Problem description =
For the word "gives", copy every line of the material that includes it.

- - - - - - -

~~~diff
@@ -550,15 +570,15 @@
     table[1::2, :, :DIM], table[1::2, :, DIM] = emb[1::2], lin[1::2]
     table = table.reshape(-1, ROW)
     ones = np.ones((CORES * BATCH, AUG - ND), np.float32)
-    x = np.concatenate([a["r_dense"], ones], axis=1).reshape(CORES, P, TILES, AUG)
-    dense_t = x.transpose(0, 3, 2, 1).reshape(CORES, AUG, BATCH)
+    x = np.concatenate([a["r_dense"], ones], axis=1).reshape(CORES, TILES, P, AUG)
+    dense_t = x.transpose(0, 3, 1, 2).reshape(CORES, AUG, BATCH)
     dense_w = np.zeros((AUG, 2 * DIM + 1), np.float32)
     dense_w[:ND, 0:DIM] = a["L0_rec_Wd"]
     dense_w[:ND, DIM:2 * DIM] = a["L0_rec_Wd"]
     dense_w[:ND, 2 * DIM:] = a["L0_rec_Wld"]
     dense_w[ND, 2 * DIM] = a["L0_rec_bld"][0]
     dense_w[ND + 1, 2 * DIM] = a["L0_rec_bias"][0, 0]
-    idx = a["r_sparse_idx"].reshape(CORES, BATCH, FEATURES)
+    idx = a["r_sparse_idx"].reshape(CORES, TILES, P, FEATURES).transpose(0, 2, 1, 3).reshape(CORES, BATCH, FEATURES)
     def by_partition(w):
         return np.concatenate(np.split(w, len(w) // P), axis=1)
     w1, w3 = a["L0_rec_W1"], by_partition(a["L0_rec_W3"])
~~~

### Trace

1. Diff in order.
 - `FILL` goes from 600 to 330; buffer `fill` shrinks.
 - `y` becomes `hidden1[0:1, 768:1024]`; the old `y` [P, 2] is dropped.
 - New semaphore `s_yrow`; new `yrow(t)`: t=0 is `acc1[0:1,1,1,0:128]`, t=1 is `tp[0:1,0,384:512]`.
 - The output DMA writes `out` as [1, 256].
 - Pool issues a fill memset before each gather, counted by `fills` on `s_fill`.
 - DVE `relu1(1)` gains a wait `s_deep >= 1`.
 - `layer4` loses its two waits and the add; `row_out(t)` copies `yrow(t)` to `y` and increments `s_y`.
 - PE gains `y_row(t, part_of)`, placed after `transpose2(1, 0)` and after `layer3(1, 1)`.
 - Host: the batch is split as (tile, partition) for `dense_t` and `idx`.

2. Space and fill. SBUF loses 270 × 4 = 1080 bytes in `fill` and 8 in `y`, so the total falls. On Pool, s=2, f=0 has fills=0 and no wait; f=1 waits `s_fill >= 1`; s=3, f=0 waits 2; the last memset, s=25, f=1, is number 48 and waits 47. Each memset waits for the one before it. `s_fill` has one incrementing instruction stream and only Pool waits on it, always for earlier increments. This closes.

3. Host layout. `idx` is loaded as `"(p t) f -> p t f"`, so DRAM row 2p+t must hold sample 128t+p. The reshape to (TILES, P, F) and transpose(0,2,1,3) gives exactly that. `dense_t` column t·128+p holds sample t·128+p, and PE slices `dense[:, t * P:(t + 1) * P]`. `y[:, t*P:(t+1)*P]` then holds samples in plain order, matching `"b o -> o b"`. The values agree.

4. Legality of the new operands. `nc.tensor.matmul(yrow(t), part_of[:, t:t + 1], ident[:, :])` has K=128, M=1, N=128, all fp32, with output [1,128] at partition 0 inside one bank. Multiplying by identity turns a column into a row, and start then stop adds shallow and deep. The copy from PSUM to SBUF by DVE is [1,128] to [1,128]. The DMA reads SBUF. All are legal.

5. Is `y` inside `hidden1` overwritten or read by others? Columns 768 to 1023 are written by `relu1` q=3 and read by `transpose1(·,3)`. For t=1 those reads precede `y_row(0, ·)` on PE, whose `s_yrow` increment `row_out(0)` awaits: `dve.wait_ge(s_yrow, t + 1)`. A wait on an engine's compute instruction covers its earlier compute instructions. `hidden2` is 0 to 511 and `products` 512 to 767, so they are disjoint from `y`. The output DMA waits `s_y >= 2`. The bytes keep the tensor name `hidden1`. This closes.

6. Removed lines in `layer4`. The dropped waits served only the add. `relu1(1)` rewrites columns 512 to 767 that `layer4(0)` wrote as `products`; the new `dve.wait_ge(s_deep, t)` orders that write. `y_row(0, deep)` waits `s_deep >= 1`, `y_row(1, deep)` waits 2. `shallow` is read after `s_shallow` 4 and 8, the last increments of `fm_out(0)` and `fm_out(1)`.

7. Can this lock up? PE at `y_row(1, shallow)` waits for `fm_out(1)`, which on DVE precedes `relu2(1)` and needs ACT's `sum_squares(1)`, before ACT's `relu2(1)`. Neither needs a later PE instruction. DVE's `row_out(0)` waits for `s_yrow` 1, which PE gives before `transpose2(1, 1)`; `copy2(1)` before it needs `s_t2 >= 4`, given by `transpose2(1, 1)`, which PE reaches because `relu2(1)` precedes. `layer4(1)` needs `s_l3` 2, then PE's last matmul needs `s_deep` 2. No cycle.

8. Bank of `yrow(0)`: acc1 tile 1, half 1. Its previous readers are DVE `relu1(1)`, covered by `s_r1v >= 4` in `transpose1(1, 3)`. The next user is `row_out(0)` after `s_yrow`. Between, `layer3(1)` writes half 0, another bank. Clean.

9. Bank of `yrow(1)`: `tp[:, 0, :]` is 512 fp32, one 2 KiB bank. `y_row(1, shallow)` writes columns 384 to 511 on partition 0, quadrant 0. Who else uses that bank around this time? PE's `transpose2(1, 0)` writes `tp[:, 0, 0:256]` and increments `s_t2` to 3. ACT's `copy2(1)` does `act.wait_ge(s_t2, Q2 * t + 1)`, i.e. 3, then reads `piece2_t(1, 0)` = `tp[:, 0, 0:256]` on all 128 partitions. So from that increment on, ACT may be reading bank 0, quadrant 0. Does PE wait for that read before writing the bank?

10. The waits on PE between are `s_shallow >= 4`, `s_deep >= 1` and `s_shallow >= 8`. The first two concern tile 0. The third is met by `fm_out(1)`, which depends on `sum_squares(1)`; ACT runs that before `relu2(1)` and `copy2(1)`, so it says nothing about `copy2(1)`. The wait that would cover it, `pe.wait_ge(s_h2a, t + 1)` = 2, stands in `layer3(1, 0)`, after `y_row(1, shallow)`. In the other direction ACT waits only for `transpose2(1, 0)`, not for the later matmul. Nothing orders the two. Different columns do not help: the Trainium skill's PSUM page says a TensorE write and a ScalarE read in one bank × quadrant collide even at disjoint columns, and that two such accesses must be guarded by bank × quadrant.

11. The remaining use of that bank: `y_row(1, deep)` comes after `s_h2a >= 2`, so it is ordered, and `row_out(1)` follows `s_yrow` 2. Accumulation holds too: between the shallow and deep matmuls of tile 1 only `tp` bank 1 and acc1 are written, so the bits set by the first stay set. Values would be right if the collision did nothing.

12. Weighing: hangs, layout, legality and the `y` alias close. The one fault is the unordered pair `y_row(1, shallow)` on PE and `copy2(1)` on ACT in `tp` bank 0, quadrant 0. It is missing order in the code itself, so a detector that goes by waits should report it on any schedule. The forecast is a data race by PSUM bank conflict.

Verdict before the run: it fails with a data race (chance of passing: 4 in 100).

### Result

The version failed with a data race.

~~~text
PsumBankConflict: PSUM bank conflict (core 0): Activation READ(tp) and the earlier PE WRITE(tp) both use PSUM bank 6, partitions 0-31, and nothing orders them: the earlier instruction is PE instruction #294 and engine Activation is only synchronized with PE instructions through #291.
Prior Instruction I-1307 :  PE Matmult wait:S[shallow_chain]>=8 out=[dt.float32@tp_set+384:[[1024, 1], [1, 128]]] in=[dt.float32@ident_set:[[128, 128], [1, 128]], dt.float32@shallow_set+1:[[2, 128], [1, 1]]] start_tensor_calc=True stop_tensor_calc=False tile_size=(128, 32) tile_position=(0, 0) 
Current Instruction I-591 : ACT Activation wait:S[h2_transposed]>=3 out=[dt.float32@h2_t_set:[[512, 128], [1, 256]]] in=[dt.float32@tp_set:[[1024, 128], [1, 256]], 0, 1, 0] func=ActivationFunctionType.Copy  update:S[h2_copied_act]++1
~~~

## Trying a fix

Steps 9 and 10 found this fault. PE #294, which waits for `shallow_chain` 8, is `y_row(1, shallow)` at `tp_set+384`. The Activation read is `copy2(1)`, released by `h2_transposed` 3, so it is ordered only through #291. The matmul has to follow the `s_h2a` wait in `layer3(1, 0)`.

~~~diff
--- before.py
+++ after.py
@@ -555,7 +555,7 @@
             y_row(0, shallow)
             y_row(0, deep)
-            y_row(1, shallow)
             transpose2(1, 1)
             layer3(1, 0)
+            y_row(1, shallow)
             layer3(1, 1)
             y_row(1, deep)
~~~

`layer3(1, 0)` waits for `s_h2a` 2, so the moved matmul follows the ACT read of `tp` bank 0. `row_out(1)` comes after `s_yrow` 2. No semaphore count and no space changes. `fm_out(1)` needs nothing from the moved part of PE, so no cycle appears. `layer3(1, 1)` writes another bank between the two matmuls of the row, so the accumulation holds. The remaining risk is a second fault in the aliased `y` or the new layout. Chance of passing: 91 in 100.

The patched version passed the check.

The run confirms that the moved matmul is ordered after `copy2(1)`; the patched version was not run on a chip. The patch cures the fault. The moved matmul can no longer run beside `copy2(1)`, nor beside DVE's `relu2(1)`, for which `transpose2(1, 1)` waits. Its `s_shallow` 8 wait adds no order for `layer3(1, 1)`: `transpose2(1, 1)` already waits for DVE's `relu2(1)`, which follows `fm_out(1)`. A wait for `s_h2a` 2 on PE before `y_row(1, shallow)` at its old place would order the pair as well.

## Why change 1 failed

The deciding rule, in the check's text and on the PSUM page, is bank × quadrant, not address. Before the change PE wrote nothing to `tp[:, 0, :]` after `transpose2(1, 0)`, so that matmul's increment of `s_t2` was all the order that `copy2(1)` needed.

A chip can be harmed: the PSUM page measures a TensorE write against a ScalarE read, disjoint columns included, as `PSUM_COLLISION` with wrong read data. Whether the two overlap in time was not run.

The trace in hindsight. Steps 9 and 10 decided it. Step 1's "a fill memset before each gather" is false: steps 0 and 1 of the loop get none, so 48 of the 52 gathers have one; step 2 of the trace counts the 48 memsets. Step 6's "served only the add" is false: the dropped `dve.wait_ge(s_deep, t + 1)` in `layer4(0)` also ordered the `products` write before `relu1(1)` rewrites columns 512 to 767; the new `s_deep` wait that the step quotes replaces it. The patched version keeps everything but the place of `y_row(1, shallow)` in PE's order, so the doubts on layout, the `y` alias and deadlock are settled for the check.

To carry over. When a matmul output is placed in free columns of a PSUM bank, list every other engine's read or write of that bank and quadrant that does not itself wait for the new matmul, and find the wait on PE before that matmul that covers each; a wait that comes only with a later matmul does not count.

- - - - - - -

Answer to this task =
3. Host layout. `idx` is loaded as `"(p t) f -> p t f"`, so DRAM row 2p+t must hold sample 128t+p. The reshape to (TILES, P, F) and transpose(0,2,1,3) gives exactly that. `dense_t` column t·128+p holds sample t·128+p, and PE slices `dense[:, t * P:(t + 1) * P]`. `y[:, t*P:(t+1)*P]` then holds samples in plain order, matching `"b o -> o b"`. The values agree.
7. Can this lock up? PE at `y_row(1, shallow)` waits for `fm_out(1)`, which on DVE precedes `relu2(1)` and needs ACT's `sum_squares(1)`, before ACT's `relu2(1)`. Neither needs a later PE instruction. DVE's `row_out(0)` waits for `s_yrow` 1, which PE gives before `transpose2(1, 1)`; `copy2(1)` before it needs `s_t2 >= 4`, given by `transpose2(1, 1)`, which PE reaches because `relu2(1)` precedes. `layer4(1)` needs `s_l3` 2, then PE's last matmul needs `s_deep` 2. No cycle.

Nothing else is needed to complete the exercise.